■ Supplied entries:

--- START ---

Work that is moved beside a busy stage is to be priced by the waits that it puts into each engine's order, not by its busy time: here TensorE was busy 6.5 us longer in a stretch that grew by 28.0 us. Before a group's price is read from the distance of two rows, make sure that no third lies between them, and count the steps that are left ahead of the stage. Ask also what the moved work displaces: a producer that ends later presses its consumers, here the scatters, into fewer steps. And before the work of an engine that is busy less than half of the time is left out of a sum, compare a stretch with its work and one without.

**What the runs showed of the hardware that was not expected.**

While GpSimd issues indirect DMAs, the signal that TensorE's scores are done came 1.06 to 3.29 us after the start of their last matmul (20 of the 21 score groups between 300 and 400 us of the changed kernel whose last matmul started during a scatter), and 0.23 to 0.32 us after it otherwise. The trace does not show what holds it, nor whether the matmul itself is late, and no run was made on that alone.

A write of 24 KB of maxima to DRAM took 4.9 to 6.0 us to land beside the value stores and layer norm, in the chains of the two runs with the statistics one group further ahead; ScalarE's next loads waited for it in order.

--- END ---
--- START ---

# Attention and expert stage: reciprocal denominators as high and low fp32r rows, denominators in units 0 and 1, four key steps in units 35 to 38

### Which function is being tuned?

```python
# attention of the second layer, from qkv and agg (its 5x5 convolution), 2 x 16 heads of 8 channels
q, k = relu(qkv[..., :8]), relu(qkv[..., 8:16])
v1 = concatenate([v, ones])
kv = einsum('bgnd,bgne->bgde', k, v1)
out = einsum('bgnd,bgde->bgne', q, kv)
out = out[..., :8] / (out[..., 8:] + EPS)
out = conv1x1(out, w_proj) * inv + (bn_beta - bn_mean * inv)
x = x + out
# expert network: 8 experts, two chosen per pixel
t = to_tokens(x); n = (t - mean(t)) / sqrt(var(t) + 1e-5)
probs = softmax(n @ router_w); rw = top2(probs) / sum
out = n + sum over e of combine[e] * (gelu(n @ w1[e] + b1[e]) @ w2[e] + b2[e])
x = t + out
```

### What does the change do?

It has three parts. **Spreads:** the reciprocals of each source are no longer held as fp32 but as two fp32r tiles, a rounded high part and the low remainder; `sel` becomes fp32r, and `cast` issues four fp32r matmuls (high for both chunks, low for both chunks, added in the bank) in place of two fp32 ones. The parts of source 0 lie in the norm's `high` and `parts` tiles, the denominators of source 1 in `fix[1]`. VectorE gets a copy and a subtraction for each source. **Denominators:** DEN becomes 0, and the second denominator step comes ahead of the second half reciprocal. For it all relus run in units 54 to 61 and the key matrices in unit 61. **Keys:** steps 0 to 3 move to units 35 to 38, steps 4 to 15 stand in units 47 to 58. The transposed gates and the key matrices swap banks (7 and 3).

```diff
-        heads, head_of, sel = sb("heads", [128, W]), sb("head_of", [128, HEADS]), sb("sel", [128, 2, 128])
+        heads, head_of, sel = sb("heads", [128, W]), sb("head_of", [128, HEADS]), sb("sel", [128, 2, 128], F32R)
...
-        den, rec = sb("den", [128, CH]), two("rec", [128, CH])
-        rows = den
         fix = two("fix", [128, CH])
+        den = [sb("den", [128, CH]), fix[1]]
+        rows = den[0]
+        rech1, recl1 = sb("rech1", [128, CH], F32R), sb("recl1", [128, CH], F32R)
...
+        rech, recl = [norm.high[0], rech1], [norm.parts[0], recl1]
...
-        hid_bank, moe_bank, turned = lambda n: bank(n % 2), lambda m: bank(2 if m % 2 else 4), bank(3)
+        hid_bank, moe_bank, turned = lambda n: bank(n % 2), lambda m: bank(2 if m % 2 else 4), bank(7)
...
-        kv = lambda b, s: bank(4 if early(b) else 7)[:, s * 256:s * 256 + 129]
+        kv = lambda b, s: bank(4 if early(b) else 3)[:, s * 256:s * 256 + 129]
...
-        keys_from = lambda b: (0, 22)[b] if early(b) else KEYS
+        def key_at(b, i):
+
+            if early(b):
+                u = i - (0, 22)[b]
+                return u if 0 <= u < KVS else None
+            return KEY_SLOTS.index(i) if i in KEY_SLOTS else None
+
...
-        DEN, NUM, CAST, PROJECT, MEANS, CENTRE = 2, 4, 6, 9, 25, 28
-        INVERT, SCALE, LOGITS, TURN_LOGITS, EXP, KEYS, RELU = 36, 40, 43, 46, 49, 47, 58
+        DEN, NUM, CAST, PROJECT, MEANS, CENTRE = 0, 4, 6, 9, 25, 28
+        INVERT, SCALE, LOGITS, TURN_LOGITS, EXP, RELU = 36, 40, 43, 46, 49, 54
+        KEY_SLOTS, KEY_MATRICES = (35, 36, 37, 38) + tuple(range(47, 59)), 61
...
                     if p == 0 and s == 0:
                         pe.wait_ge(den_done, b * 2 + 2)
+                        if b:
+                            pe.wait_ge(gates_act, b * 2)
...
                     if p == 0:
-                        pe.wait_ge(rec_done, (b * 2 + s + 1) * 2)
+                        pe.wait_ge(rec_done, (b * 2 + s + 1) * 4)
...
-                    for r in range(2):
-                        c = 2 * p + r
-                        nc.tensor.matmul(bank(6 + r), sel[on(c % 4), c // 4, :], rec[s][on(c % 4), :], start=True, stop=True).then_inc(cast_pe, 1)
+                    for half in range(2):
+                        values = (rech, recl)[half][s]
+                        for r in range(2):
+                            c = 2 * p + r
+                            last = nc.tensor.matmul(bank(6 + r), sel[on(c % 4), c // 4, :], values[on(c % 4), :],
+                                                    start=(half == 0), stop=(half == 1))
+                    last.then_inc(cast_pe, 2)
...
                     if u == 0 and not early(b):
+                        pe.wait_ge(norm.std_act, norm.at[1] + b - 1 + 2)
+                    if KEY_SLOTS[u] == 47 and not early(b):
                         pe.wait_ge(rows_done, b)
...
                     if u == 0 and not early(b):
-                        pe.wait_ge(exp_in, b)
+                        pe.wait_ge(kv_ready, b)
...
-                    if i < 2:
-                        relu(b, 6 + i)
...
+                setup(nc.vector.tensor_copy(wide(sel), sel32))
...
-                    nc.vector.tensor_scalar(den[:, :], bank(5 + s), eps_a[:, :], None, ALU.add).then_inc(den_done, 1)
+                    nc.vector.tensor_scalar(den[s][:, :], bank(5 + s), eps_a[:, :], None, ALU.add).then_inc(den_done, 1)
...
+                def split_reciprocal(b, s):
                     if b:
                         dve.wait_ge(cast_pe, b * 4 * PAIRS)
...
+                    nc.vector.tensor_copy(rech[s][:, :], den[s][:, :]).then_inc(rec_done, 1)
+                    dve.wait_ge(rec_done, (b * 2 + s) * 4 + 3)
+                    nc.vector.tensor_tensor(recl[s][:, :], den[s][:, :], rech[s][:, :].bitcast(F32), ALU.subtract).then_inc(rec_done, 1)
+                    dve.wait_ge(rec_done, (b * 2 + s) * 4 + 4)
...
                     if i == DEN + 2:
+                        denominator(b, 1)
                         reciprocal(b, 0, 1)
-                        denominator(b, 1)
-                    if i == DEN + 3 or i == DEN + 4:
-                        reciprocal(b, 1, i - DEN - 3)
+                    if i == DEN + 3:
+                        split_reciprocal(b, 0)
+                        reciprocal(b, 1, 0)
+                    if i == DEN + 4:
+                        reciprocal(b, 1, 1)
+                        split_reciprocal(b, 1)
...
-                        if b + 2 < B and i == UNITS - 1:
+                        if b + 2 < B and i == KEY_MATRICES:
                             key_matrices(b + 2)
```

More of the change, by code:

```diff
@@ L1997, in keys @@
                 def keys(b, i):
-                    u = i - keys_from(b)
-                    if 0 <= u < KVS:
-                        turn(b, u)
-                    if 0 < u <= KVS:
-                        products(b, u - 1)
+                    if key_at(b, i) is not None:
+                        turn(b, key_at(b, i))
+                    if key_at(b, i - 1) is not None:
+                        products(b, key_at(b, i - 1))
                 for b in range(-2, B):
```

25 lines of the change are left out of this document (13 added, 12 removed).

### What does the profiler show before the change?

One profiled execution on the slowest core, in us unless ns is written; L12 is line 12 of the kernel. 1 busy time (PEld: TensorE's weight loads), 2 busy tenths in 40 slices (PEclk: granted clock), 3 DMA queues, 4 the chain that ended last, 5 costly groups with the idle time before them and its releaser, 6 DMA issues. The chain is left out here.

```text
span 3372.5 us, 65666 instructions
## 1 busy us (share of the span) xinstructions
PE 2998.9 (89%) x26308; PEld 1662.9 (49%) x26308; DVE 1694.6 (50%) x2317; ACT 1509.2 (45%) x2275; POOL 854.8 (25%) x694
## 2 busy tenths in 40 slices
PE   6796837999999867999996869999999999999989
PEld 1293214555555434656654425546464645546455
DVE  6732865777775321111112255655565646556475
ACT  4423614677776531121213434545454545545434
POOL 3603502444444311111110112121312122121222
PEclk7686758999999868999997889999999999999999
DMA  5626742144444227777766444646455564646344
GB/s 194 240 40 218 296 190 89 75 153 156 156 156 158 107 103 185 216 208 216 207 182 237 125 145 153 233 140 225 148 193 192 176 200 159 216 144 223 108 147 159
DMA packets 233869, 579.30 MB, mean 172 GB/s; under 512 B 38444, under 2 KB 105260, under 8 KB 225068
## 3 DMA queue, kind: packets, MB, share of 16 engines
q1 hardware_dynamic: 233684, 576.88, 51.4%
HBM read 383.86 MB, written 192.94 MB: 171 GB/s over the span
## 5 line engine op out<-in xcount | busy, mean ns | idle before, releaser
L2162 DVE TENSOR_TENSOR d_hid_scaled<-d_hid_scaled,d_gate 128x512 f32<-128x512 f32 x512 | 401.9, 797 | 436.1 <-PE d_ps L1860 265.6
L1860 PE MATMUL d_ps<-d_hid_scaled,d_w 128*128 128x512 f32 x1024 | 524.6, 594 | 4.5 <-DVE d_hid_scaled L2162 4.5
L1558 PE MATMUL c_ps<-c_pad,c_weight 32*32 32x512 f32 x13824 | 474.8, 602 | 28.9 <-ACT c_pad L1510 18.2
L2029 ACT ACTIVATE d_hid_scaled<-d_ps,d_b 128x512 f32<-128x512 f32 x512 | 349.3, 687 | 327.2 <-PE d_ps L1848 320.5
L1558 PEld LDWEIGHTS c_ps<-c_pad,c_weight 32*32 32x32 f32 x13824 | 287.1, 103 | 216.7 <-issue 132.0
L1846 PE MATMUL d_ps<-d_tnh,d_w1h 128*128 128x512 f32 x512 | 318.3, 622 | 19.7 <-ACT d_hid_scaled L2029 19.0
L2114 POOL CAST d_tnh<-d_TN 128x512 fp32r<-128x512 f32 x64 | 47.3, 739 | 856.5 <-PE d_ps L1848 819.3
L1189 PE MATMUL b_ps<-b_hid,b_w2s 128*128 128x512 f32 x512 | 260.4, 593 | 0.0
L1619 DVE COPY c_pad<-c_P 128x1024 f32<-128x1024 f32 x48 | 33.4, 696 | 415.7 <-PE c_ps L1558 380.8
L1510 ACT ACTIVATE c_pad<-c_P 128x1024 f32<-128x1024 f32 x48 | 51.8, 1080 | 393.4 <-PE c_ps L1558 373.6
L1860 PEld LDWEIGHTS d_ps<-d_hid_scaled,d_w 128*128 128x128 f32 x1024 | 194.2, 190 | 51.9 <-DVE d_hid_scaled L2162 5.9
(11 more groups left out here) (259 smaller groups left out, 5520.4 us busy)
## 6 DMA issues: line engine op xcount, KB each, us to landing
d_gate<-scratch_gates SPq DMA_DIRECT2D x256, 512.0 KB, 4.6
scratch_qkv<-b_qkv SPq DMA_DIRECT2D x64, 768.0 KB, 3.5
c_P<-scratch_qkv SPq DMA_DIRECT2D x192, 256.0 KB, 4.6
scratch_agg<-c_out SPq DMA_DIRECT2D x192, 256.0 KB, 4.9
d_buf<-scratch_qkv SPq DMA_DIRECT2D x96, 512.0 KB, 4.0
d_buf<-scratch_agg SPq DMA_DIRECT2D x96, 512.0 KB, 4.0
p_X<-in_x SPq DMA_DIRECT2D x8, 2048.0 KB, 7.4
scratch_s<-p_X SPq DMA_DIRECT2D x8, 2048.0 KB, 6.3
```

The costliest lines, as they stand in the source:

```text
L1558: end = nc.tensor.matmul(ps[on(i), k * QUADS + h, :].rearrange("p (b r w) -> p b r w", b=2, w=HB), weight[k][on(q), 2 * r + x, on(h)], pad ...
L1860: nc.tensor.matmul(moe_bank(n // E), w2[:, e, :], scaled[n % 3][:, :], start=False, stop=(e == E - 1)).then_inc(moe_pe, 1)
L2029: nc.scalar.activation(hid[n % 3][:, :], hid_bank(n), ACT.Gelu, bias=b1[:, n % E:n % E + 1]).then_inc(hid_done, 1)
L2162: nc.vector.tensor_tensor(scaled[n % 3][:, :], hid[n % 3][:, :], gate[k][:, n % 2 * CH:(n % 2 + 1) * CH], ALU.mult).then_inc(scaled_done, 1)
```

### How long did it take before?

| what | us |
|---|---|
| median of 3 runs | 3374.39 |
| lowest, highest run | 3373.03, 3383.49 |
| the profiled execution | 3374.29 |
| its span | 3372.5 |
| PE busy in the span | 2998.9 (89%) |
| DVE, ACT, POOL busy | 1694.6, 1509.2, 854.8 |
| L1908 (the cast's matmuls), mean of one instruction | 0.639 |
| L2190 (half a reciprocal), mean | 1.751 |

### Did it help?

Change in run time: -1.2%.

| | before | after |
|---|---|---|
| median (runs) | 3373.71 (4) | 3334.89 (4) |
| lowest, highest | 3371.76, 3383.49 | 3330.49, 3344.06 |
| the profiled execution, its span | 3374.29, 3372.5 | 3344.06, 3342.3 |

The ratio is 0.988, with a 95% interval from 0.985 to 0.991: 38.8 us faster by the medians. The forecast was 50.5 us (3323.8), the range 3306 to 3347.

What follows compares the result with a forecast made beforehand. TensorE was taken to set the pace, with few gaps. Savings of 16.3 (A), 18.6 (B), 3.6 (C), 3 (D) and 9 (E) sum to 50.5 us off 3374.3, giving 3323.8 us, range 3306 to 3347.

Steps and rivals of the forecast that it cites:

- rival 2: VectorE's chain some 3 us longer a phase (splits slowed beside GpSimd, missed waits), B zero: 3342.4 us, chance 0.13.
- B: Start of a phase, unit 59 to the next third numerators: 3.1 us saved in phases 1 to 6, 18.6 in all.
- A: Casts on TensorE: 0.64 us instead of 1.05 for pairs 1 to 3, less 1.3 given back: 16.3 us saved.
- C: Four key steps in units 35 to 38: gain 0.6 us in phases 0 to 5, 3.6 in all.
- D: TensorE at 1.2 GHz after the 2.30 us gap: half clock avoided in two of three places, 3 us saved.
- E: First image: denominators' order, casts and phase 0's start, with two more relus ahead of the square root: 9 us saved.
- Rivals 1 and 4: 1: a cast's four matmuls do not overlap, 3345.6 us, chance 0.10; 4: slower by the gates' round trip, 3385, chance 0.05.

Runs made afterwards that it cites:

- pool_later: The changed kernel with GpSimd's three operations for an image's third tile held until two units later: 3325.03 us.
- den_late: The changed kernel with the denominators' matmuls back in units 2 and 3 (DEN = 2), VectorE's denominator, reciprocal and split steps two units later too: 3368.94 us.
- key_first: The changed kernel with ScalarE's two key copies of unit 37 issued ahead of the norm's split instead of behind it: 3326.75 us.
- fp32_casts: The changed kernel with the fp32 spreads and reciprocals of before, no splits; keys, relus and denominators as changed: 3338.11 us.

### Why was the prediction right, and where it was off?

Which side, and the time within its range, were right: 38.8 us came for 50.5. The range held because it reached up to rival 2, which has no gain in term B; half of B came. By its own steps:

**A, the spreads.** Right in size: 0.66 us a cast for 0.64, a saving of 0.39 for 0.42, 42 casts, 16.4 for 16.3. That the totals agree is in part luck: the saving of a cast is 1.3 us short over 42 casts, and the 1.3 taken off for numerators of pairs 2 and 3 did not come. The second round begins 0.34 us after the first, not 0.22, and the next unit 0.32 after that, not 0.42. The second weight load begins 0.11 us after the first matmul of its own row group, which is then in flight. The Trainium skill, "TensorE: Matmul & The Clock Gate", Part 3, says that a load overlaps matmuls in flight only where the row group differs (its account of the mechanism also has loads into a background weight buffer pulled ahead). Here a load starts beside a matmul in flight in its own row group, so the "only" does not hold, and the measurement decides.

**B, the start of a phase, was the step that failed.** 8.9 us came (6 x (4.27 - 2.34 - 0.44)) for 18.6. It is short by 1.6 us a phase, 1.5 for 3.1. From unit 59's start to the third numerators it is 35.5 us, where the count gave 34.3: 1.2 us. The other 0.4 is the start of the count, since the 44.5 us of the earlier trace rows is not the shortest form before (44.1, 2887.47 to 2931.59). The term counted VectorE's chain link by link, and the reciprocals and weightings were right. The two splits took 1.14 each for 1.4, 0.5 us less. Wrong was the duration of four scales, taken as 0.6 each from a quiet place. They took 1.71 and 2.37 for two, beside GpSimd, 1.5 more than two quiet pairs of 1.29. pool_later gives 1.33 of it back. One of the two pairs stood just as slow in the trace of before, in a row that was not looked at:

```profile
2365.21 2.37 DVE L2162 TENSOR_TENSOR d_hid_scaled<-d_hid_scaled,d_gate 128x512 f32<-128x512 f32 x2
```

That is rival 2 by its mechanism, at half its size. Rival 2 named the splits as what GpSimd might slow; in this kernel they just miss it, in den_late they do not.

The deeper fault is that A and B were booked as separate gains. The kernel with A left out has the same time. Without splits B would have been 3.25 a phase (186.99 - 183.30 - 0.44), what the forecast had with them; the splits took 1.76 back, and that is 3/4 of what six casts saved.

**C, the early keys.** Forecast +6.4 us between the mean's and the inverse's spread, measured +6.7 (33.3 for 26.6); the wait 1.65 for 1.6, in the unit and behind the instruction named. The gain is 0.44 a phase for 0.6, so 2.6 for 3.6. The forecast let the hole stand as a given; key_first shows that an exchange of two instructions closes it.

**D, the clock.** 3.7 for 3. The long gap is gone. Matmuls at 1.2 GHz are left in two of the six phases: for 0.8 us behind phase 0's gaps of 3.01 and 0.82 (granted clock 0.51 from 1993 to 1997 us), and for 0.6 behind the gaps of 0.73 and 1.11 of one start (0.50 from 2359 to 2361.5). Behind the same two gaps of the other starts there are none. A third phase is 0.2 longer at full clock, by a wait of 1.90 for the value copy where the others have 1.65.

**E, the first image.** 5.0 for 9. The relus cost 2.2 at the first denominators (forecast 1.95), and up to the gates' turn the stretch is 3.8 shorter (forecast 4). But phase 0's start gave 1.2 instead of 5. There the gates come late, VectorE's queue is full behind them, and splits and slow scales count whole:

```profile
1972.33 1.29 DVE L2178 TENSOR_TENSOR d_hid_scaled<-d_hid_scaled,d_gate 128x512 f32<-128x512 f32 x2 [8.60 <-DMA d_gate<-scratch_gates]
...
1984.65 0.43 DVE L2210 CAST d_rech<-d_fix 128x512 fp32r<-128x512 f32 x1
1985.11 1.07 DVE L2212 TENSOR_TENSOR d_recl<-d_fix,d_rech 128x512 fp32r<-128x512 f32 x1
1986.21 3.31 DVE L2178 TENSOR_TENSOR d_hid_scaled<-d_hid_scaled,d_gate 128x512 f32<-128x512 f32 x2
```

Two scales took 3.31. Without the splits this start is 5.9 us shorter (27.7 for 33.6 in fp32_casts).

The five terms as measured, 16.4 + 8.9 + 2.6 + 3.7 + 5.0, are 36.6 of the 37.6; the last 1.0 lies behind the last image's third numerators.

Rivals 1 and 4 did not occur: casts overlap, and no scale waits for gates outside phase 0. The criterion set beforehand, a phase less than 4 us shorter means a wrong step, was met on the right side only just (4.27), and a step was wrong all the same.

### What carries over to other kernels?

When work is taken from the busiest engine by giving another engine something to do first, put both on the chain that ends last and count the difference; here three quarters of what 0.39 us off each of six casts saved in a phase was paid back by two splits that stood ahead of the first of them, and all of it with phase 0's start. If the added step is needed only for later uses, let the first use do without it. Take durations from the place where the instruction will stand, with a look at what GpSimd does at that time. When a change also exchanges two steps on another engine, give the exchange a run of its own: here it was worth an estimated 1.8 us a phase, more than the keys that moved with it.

--- END ---

Show the lines in the entries above that include the string "span".

■ Exercise output:
span 3372.5 us, 65666 instructions
## 1 busy us (share of the span) xinstructions
HBM read 383.86 MB, written 192.94 MB: 171 GB/s over the span
| its span | 3372.5 |
| PE busy in the span | 2998.9 (89%) |
| the profiled execution, its span | 3374.29, 3372.5 | 3344.06, 3342.3 |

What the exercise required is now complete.